EXERCISE GOAL:
Of the records that follow, copy only the lines from the line containing "pys[q][:, i *" to the line containing "p j f -> S p", both included, exactly as written.

DATA:
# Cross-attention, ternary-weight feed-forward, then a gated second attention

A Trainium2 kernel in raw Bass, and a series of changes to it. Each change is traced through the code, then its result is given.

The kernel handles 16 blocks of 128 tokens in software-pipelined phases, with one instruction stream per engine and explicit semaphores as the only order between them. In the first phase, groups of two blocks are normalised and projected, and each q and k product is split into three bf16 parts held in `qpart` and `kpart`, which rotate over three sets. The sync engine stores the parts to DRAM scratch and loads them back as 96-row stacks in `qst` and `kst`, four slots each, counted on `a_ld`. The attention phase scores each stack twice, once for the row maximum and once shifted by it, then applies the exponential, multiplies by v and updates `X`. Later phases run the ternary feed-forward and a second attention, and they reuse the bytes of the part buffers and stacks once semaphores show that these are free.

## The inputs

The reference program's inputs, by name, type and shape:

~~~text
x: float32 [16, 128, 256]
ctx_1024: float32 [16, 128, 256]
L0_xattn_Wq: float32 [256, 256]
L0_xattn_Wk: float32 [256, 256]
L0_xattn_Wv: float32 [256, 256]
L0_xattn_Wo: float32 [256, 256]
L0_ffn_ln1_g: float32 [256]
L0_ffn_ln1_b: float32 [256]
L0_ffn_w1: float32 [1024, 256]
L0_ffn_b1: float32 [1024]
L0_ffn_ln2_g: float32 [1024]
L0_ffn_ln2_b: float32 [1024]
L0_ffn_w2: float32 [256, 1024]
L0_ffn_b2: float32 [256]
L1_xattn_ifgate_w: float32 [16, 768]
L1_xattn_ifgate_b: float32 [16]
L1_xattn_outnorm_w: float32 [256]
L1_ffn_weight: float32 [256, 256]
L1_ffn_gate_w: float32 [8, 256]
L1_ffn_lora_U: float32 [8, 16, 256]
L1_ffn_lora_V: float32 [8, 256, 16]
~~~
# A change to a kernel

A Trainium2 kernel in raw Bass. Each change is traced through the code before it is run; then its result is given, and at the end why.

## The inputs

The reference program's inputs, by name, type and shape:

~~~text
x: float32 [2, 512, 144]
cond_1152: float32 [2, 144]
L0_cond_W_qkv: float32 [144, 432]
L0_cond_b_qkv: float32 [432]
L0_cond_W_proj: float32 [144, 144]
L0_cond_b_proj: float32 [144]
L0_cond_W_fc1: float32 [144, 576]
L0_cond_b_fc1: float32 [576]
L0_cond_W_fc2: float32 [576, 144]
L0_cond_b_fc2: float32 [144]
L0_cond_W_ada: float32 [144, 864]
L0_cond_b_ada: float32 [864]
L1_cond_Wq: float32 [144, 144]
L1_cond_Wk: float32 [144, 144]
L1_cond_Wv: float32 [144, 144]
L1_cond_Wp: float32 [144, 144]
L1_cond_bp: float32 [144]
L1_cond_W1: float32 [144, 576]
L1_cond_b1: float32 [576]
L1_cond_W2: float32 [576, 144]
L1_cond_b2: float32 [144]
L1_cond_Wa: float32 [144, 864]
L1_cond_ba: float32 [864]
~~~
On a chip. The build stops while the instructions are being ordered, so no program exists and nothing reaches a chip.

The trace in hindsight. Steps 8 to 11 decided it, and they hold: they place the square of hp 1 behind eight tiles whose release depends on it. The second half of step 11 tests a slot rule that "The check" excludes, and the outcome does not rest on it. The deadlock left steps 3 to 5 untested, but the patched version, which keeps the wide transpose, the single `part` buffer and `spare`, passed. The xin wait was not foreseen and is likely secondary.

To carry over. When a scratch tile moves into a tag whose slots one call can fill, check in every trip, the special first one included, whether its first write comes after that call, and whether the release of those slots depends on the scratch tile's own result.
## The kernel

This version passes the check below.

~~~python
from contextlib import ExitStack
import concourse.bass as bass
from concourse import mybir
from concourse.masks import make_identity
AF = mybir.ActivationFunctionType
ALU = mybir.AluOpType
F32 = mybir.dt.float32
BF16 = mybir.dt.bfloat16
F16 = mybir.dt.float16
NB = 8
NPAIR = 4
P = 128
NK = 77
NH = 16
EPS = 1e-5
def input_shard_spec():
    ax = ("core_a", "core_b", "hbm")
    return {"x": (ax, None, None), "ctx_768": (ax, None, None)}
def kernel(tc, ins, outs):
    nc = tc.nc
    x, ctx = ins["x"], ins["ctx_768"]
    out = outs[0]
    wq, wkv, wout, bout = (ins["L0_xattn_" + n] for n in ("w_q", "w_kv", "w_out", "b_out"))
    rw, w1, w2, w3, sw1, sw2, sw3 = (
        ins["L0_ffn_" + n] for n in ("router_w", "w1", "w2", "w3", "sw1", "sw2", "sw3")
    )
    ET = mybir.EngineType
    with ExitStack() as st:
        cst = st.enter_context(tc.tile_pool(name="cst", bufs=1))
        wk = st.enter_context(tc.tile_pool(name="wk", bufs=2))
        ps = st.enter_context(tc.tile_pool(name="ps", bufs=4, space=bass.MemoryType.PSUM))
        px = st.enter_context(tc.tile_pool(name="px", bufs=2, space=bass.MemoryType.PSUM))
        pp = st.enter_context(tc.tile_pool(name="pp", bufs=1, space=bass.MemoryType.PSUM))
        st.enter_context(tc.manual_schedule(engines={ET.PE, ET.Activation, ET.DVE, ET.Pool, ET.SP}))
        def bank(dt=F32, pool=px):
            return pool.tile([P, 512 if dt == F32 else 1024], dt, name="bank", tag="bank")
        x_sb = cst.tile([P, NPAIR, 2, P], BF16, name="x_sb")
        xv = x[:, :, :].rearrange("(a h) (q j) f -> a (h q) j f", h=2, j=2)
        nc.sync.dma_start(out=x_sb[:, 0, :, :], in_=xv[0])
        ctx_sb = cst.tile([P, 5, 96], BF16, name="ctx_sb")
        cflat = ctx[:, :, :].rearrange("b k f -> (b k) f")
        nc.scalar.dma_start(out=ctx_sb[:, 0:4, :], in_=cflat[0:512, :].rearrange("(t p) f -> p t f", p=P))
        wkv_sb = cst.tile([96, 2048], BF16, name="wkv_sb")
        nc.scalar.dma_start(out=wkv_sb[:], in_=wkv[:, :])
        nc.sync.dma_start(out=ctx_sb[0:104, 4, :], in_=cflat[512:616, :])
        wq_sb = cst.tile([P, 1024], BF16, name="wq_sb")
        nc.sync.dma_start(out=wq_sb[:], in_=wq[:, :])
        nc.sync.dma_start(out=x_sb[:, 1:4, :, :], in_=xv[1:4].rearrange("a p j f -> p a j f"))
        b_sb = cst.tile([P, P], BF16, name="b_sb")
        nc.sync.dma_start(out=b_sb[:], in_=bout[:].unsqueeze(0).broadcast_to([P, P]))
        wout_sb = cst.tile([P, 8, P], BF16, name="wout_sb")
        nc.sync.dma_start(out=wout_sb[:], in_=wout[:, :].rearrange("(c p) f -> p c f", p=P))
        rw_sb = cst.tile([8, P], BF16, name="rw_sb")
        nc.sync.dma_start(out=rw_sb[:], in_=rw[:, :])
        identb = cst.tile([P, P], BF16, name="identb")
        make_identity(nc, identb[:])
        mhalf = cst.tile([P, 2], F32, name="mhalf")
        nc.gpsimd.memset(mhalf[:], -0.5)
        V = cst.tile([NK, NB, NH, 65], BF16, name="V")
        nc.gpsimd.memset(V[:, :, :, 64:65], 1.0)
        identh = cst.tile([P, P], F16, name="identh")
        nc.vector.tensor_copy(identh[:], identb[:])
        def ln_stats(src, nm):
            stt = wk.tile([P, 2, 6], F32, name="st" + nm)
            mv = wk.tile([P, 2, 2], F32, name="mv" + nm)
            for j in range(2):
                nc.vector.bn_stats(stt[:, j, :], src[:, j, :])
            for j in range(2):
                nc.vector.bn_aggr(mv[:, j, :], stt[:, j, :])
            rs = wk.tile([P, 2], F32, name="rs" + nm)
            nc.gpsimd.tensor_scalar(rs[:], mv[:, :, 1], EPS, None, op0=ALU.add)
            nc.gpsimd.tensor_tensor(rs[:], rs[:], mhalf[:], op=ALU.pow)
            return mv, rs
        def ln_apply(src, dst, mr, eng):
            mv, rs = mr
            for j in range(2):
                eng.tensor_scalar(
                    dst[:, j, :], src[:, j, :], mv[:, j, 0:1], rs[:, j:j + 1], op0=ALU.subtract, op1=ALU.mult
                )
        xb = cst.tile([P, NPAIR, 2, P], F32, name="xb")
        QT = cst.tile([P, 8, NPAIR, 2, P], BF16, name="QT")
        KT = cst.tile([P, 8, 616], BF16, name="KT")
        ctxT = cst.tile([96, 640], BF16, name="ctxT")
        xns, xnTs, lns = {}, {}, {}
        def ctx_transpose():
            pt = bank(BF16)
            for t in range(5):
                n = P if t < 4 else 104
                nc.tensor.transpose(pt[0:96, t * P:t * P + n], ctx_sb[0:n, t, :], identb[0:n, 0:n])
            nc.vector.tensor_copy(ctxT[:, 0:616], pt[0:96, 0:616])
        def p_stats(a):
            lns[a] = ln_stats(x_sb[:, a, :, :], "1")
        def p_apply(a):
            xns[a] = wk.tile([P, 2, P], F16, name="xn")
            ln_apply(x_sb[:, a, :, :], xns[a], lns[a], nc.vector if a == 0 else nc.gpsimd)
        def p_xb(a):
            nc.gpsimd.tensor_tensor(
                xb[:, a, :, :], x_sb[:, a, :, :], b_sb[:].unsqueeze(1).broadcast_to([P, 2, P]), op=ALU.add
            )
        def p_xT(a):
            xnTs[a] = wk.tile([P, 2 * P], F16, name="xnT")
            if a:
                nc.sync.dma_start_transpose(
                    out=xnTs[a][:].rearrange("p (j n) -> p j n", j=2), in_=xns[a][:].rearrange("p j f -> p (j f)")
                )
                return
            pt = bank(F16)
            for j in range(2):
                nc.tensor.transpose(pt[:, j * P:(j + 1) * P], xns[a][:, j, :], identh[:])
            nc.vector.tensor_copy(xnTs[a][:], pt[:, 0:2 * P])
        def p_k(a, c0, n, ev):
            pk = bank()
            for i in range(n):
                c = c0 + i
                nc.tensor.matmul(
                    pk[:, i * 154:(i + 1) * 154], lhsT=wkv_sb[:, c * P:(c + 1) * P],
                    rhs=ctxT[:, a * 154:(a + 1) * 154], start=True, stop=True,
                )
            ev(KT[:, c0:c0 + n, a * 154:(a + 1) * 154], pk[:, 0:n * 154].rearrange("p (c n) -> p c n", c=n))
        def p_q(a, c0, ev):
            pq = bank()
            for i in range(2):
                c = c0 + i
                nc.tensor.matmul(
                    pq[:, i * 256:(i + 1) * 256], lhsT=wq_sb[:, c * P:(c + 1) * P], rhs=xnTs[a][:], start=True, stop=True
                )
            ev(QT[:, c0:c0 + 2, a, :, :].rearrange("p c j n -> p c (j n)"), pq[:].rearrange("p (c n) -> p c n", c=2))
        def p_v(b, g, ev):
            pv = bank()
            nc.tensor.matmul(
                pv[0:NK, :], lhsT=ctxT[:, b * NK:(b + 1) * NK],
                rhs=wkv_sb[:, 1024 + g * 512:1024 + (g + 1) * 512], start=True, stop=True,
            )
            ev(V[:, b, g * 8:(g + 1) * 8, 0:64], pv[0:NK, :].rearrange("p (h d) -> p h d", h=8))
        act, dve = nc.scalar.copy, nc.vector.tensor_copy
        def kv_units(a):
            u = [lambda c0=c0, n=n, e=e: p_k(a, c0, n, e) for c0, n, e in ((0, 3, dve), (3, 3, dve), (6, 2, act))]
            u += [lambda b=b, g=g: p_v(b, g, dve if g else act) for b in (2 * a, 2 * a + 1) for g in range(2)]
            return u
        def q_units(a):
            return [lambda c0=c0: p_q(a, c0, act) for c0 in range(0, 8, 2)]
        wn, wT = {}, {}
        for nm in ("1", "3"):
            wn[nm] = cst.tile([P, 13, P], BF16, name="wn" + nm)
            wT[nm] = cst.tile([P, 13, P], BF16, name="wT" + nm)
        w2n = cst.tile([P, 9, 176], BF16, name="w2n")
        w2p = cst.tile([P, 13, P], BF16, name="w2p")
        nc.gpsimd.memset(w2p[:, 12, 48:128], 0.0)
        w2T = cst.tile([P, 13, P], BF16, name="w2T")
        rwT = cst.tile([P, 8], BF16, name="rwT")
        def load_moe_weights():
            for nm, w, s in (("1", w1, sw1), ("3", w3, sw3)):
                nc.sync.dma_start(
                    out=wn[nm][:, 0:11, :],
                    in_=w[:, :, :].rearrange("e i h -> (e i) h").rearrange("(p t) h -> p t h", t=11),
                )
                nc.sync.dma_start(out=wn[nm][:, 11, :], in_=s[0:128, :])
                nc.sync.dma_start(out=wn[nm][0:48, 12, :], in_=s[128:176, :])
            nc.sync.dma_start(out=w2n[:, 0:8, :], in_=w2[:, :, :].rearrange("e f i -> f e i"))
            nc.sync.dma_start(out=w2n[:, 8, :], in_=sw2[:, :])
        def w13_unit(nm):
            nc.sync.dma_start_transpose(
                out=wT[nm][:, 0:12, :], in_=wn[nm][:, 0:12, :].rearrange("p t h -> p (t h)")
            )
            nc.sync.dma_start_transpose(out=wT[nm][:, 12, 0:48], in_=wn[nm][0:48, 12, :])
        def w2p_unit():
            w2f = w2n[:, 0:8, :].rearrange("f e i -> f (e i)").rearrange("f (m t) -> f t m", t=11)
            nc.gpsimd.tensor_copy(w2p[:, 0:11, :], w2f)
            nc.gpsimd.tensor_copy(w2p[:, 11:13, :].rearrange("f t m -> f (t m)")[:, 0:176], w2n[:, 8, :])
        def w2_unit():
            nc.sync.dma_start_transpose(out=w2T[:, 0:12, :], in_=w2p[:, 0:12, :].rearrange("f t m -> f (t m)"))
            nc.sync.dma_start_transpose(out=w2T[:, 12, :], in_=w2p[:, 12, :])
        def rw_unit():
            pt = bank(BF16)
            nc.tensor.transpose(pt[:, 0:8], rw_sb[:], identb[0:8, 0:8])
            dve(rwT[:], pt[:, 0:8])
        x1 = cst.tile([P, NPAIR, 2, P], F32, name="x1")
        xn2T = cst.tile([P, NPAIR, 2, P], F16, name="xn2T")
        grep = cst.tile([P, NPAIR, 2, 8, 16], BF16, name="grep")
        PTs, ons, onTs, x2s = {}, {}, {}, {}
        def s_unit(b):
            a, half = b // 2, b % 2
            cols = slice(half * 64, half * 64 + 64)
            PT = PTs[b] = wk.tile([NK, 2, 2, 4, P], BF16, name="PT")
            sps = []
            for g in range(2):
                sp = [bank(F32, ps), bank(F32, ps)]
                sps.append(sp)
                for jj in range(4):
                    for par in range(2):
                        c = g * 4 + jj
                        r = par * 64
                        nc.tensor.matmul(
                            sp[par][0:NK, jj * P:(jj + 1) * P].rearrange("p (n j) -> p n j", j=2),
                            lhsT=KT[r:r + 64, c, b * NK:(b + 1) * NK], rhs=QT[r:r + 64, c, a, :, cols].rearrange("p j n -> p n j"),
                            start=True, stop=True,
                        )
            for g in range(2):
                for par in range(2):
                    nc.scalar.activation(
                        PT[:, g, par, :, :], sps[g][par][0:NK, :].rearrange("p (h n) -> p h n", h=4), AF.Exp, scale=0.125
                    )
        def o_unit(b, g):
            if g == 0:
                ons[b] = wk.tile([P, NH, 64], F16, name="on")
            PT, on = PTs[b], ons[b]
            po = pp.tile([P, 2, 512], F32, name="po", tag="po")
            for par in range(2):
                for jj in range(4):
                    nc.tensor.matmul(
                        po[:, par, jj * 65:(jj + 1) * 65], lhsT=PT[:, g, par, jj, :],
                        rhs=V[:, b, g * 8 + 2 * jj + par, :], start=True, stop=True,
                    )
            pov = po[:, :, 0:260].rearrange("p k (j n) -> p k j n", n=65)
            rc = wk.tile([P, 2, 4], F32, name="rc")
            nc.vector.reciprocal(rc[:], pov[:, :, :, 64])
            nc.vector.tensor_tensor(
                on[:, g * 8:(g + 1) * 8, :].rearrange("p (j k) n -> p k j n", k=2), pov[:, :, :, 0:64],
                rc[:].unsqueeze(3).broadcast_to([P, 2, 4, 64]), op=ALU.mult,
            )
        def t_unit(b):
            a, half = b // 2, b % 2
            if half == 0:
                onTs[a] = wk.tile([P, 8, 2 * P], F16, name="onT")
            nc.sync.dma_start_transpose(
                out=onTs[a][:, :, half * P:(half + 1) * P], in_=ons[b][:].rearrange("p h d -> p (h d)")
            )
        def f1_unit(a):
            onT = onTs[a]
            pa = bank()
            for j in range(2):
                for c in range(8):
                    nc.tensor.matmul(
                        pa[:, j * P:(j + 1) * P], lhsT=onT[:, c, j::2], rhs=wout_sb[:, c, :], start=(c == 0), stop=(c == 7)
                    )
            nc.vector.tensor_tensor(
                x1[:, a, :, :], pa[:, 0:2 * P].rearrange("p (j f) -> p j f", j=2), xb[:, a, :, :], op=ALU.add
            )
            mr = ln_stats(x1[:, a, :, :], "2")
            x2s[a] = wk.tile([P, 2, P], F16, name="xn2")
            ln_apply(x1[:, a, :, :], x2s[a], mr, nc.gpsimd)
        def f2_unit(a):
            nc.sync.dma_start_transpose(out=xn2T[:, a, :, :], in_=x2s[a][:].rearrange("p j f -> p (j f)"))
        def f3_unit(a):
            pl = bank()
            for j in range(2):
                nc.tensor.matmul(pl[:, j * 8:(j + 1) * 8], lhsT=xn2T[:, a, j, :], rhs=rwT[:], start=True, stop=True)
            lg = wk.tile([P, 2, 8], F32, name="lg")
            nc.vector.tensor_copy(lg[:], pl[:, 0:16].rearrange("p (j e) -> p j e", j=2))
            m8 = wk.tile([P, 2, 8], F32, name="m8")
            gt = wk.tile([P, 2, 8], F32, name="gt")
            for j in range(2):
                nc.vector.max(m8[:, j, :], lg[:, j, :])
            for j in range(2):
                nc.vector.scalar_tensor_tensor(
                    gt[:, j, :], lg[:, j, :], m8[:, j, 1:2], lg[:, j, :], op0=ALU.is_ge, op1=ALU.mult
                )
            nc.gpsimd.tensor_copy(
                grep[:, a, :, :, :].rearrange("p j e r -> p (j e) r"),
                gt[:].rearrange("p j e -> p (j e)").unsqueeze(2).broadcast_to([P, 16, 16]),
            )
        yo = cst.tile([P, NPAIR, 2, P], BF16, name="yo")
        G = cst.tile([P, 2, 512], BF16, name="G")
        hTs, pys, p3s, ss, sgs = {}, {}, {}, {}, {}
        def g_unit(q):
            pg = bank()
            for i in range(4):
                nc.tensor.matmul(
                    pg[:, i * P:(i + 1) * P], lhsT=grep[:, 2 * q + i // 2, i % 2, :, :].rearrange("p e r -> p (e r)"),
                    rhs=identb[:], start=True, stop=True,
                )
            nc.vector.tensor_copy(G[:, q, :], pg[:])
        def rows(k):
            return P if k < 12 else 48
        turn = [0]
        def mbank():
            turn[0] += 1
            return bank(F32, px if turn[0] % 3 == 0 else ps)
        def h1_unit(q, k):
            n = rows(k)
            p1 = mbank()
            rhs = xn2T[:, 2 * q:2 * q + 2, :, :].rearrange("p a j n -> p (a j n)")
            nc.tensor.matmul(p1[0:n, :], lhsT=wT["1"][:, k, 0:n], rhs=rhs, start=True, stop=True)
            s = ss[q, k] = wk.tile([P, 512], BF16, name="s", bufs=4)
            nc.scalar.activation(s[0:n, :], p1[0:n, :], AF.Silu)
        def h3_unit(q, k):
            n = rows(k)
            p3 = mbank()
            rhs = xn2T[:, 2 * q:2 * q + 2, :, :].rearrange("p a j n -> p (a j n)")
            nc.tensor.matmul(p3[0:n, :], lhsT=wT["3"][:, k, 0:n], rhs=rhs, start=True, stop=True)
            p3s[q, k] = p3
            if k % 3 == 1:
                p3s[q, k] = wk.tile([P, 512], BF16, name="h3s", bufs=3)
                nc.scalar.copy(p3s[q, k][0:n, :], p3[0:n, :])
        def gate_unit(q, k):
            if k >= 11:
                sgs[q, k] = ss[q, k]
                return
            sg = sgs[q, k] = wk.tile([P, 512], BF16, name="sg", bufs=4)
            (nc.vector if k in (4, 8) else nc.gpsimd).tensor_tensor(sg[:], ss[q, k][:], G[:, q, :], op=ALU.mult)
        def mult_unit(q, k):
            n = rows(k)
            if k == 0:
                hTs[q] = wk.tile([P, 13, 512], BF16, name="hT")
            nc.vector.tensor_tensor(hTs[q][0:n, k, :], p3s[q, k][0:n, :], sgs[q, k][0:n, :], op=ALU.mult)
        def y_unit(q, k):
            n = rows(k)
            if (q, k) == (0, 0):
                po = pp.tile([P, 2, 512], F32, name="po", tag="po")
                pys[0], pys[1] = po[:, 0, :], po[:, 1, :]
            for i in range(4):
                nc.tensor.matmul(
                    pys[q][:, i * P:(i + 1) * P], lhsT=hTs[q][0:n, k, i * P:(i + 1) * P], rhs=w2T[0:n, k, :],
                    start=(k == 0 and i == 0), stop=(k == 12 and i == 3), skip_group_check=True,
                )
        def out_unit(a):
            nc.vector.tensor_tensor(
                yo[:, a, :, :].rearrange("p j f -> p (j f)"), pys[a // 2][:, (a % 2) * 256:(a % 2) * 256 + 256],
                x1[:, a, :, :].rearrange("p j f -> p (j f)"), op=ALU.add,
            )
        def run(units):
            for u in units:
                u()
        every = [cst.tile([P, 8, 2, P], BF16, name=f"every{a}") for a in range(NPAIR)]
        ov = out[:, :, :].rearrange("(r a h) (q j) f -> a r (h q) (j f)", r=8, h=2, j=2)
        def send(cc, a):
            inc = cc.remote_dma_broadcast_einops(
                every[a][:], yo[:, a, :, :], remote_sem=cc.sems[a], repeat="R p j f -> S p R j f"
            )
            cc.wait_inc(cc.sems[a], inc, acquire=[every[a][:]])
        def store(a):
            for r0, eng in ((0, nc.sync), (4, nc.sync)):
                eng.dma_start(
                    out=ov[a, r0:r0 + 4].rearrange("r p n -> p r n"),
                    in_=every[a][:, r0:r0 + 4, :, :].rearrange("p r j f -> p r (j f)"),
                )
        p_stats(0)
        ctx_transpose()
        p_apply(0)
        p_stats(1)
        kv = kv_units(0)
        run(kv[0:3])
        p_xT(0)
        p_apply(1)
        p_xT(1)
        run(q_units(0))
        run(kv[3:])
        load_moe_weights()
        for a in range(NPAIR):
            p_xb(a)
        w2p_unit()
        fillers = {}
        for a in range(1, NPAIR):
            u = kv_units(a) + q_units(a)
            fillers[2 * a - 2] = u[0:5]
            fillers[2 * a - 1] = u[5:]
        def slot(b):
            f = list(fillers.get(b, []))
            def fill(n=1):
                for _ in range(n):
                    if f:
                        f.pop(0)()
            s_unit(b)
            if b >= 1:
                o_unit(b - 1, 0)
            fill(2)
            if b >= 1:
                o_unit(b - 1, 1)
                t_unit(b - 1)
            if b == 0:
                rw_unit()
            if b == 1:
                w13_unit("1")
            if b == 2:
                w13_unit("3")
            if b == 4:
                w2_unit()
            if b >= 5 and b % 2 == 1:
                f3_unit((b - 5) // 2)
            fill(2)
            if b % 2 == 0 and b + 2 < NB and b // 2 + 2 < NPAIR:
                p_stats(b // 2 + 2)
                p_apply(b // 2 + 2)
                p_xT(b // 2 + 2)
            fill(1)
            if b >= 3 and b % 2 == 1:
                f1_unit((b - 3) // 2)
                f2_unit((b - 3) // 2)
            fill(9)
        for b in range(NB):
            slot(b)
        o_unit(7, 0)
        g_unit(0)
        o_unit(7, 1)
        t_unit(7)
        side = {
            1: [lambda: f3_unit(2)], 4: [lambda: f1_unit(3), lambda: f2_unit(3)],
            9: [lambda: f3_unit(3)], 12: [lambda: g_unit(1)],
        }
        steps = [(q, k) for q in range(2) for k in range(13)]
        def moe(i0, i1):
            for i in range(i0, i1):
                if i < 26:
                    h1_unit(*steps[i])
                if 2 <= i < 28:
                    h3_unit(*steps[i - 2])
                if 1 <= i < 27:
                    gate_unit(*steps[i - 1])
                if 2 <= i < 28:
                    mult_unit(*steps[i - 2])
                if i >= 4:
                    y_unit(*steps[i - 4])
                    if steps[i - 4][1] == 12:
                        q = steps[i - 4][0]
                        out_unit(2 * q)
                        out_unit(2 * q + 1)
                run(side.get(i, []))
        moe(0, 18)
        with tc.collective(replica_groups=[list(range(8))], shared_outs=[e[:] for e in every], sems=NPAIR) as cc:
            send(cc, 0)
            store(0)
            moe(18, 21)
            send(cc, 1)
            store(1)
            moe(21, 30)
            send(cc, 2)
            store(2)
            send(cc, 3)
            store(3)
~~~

COMPLETED TASK:
                    pys[q][:, i * P:(i + 1) * P], lhsT=hTs[q][0:n, k, i * P:(i + 1) * P], rhs=w2T[0:n, k, :],
                    start=(k == 0 and i == 0), stop=(k == 12 and i == 3), skip_group_check=True,
                )
        def out_unit(a):
            nc.vector.tensor_tensor(
                yo[:, a, :, :].rearrange("p j f -> p (j f)"), pys[a // 2][:, (a % 2) * 256:(a % 2) * 256 + 256],
                x1[:, a, :, :].rearrange("p j f -> p (j f)"), op=ALU.add,
            )
        def run(units):
            for u in units:
                u()
        every = [cst.tile([P, 8, 2, P], BF16, name=f"every{a}") for a in range(NPAIR)]
        ov = out[:, :, :].rearrange("(r a h) (q j) f -> a r (h q) (j f)", r=8, h=2, j=2)
        def send(cc, a):
            inc = cc.remote_dma_broadcast_einops(
                every[a][:], yo[:, a, :, :], remote_sem=cc.sems[a], repeat="R p j f -> S p R j f"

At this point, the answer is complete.